• GOAL OF THE EXERCISE
Every line below that holds the string "probs" must be copied.

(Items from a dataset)
- Opening Delimiter -

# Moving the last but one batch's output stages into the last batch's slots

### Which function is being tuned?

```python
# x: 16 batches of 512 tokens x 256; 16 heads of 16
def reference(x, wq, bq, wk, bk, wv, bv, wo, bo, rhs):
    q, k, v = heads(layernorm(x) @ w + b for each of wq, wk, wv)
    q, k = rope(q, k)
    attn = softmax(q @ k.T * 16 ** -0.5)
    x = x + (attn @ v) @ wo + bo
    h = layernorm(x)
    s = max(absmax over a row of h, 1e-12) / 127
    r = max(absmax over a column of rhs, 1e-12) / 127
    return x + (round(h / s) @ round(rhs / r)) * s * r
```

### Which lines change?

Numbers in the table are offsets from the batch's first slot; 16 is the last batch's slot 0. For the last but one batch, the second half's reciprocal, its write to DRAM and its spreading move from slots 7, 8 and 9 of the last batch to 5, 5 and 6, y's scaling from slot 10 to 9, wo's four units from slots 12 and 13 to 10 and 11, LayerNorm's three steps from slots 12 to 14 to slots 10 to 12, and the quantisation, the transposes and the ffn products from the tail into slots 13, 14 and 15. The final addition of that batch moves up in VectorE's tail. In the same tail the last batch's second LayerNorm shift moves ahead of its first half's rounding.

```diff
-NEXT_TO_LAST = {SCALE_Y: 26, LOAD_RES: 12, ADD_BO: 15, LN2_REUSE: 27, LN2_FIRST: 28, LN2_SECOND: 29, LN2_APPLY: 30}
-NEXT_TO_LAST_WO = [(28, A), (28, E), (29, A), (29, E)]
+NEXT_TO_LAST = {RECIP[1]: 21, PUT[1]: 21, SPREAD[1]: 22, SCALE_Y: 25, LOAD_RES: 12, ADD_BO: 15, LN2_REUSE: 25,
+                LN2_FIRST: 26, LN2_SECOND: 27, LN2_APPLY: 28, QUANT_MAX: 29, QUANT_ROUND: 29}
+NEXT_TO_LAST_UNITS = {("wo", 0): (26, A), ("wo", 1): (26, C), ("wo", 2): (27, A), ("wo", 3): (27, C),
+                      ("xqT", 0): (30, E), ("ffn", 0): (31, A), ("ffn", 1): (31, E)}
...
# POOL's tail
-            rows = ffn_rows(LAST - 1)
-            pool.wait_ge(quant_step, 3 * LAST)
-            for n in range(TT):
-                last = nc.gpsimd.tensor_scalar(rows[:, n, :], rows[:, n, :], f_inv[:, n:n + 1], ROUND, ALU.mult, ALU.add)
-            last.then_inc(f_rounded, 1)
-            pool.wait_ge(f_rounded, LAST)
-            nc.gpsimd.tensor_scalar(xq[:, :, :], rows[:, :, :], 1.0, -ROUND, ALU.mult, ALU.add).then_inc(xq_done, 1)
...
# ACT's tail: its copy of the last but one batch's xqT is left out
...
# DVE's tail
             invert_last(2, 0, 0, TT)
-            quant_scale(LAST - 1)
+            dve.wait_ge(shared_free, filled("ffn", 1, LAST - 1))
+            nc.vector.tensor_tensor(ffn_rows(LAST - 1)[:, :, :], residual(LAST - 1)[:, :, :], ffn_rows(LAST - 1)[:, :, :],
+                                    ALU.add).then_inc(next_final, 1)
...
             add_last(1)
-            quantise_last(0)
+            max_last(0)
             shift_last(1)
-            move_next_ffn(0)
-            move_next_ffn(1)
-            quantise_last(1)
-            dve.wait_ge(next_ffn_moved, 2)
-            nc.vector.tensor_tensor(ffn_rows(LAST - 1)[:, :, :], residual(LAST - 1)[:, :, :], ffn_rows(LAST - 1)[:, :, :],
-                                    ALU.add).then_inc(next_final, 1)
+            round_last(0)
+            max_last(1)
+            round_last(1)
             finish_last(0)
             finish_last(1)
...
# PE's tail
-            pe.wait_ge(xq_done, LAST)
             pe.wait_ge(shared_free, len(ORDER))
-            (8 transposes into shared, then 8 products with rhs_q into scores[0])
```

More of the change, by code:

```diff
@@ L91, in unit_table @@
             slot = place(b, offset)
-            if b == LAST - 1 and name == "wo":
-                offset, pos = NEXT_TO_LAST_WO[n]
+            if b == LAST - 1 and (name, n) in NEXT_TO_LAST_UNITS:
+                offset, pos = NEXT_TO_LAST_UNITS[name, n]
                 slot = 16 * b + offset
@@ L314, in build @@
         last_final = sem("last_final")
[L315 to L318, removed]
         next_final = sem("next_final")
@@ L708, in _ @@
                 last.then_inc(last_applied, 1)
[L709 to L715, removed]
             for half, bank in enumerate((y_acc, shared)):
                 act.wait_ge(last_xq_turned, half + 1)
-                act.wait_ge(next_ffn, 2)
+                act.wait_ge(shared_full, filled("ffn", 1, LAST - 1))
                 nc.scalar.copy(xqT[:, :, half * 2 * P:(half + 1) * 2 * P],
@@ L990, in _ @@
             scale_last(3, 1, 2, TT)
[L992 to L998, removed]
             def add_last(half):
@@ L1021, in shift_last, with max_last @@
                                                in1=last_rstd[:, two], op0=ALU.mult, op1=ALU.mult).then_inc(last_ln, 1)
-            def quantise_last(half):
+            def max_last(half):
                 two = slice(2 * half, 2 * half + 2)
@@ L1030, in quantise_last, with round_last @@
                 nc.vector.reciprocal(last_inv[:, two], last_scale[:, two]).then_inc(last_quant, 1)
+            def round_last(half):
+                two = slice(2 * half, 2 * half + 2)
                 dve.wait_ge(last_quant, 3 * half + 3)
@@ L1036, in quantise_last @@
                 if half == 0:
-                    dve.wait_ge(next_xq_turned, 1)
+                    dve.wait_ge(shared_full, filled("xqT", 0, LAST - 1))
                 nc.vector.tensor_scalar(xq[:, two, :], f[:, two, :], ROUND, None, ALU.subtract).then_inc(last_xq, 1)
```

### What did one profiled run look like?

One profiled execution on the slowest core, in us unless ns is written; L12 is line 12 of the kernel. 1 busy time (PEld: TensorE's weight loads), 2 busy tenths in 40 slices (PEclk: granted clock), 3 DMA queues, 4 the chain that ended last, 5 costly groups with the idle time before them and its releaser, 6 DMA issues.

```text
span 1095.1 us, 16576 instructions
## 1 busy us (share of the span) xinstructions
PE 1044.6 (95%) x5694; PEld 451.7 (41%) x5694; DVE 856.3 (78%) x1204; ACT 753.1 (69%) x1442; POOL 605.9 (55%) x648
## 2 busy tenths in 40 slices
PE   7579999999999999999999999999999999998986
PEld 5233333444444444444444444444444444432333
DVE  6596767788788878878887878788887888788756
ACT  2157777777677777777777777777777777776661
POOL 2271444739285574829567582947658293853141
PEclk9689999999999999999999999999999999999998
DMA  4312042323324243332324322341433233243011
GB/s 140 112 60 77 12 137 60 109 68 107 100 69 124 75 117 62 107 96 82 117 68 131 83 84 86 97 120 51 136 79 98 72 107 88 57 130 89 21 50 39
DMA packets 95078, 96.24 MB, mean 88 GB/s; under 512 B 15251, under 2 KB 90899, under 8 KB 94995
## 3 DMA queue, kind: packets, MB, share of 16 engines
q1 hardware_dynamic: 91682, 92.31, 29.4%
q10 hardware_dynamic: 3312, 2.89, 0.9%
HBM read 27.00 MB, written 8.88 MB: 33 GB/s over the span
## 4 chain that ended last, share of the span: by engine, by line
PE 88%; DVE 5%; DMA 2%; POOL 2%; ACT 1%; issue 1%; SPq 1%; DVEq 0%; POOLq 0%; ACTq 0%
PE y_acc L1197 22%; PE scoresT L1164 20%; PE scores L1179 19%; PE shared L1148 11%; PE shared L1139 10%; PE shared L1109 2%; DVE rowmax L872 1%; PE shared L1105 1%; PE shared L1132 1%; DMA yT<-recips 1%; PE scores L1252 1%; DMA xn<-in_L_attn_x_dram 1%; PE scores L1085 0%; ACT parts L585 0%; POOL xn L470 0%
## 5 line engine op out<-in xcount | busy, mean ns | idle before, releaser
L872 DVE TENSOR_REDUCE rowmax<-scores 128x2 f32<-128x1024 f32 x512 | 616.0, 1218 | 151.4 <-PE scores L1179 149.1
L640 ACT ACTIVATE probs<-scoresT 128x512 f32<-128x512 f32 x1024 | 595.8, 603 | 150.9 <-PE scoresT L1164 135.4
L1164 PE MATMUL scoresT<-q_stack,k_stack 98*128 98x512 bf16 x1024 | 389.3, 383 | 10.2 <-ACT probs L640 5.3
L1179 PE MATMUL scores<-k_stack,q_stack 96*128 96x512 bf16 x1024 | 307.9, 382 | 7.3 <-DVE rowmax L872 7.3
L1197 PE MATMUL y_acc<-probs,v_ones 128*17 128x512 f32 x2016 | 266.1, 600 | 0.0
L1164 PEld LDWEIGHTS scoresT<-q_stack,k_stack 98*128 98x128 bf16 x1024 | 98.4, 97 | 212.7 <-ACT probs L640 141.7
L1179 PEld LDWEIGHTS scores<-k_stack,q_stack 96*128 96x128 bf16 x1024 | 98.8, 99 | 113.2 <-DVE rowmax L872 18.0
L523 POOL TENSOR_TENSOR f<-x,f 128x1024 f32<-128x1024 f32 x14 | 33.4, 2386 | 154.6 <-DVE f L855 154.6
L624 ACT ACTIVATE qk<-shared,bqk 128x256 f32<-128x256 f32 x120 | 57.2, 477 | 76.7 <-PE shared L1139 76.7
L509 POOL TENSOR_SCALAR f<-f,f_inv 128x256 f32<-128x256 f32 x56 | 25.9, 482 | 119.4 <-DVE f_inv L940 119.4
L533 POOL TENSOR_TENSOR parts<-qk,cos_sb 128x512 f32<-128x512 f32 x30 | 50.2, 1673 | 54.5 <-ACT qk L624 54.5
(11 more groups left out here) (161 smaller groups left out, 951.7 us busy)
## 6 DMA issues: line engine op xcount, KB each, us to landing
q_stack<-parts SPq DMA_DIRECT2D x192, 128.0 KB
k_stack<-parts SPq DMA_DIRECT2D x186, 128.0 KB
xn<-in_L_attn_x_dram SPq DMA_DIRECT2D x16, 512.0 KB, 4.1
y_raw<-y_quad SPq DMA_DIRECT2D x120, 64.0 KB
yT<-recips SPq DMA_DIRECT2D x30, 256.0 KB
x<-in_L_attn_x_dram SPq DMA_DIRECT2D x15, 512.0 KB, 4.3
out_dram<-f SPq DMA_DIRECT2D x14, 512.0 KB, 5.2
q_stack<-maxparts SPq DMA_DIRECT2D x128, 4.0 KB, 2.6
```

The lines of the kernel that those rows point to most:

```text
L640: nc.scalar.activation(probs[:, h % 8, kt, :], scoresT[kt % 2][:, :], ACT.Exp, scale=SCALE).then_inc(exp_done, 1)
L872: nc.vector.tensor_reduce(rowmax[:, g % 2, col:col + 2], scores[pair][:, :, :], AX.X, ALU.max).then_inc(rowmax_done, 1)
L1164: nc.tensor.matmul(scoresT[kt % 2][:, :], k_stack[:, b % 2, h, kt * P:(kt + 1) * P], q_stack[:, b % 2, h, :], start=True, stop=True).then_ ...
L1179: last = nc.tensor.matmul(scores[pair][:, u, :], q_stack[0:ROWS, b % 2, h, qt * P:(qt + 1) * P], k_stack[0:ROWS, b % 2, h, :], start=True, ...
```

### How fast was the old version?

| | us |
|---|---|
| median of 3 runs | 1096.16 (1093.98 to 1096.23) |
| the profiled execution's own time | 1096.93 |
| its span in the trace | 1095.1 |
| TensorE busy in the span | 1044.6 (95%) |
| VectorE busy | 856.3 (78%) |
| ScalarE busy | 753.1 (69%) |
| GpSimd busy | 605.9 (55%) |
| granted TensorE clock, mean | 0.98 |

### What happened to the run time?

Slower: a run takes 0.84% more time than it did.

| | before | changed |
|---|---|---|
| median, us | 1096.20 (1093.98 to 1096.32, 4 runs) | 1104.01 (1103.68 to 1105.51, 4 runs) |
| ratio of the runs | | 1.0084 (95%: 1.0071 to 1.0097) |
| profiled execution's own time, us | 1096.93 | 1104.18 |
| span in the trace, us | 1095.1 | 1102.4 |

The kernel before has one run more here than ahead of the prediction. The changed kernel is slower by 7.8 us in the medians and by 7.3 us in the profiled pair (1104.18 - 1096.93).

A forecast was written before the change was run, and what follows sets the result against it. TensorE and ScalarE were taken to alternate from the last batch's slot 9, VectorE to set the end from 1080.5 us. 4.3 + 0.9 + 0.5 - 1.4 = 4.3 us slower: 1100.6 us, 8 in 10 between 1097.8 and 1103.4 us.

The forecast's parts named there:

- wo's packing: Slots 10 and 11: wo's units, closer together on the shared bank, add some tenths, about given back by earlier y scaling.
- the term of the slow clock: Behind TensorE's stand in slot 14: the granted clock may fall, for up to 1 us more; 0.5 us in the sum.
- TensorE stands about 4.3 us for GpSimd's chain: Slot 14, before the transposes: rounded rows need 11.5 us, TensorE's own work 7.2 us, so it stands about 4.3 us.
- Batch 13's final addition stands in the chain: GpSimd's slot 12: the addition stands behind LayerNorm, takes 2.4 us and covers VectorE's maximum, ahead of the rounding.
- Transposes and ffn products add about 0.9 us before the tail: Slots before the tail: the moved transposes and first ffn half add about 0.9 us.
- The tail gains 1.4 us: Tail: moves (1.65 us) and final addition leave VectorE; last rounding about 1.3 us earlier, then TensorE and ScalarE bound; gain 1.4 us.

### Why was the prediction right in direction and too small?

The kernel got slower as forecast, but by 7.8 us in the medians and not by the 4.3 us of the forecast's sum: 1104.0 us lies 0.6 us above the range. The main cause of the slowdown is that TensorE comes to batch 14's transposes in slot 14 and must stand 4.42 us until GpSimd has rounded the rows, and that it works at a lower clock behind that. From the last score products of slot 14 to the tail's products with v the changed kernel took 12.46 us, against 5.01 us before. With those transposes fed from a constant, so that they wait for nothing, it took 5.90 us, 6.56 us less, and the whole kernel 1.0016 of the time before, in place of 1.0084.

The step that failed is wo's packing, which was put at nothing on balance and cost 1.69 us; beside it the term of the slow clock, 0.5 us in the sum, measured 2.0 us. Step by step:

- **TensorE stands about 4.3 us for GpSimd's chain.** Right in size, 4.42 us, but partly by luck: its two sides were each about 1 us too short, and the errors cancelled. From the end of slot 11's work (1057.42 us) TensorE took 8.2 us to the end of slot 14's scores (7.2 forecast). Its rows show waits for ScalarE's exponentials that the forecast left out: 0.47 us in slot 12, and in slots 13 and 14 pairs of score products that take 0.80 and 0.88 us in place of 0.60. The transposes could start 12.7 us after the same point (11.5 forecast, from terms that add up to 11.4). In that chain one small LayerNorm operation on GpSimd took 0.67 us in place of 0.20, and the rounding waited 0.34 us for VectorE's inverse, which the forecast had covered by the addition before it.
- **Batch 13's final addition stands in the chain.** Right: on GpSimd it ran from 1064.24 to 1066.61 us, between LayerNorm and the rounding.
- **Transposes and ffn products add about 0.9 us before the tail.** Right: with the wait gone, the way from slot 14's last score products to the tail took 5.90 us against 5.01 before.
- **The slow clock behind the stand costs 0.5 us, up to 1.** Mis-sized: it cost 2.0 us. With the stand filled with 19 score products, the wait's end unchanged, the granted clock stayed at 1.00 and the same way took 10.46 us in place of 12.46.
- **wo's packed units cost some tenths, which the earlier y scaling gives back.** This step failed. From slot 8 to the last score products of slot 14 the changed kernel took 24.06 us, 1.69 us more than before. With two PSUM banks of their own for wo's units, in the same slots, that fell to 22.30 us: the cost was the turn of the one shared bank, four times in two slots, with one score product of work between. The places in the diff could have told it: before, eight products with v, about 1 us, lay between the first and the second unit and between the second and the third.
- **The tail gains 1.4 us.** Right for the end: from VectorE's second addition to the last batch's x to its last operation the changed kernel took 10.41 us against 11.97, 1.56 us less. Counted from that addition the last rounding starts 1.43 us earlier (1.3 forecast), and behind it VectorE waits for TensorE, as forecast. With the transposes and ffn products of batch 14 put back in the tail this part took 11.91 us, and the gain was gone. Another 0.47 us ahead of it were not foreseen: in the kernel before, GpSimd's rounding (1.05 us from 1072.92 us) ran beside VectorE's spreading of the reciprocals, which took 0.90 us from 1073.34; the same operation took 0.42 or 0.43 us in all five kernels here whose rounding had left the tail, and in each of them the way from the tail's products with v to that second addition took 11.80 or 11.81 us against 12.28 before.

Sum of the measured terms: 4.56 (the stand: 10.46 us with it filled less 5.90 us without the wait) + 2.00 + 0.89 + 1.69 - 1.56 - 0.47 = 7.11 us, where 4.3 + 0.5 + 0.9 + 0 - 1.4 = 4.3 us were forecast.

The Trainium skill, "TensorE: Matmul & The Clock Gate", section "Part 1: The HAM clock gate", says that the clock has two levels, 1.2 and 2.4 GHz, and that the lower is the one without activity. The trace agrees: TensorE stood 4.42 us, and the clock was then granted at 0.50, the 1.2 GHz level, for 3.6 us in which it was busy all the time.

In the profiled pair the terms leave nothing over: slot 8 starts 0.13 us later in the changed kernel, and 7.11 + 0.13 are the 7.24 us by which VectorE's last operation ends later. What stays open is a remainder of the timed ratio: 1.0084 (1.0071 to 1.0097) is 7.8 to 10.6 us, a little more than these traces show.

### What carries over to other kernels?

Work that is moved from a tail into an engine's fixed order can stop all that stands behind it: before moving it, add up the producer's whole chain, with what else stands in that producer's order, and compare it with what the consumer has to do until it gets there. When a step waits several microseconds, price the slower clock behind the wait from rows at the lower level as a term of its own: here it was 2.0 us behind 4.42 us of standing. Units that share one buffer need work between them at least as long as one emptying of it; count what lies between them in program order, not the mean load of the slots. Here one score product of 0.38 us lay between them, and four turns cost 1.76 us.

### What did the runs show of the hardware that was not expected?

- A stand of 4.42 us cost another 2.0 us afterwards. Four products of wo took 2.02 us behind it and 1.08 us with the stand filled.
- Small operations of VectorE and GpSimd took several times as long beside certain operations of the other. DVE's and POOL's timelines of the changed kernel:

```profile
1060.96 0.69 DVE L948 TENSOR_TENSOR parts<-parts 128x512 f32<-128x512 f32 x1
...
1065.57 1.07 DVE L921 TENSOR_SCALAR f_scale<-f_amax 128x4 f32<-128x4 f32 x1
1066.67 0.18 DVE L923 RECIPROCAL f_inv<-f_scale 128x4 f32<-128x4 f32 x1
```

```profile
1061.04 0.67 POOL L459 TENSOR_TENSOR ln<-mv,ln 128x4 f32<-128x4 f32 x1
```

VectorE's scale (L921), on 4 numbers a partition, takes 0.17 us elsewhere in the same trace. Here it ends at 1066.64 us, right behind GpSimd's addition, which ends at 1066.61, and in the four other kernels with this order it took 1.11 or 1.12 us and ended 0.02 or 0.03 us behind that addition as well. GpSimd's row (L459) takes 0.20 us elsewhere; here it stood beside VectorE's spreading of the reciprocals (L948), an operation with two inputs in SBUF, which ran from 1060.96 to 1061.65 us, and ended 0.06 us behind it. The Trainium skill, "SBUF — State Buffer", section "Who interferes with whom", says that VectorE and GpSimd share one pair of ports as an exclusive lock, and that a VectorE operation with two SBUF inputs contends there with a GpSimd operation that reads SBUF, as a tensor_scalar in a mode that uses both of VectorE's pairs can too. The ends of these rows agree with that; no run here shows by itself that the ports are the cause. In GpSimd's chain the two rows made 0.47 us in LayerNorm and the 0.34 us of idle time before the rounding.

- Closing Delimiter -

• ANSWER BOX
L640 ACT ACTIVATE probs<-scoresT 128x512 f32<-128x512 f32 x1024 | 595.8, 603 | 150.9 <-PE scoresT L1164 135.4
L1164 PE MATMUL scoresT<-q_stack,k_stack 98*128 98x512 bf16 x1024 | 389.3, 383 | 10.2 <-ACT probs L640 5.3
L1197 PE MATMUL y_acc<-probs,v_ones 128*17 128x512 f32 x2016 | 266.1, 600 | 0.0
L1164 PEld LDWEIGHTS scoresT<-q_stack,k_stack 98*128 98x128 bf16 x1024 | 98.4, 97 | 212.7 <-ACT probs L640 141.7
L640: nc.scalar.activation(probs[:, h % 8, kt, :], scoresT[kt % 2][:, :], ACT.Exp, scale=SCALE).then_inc(exp_done, 1)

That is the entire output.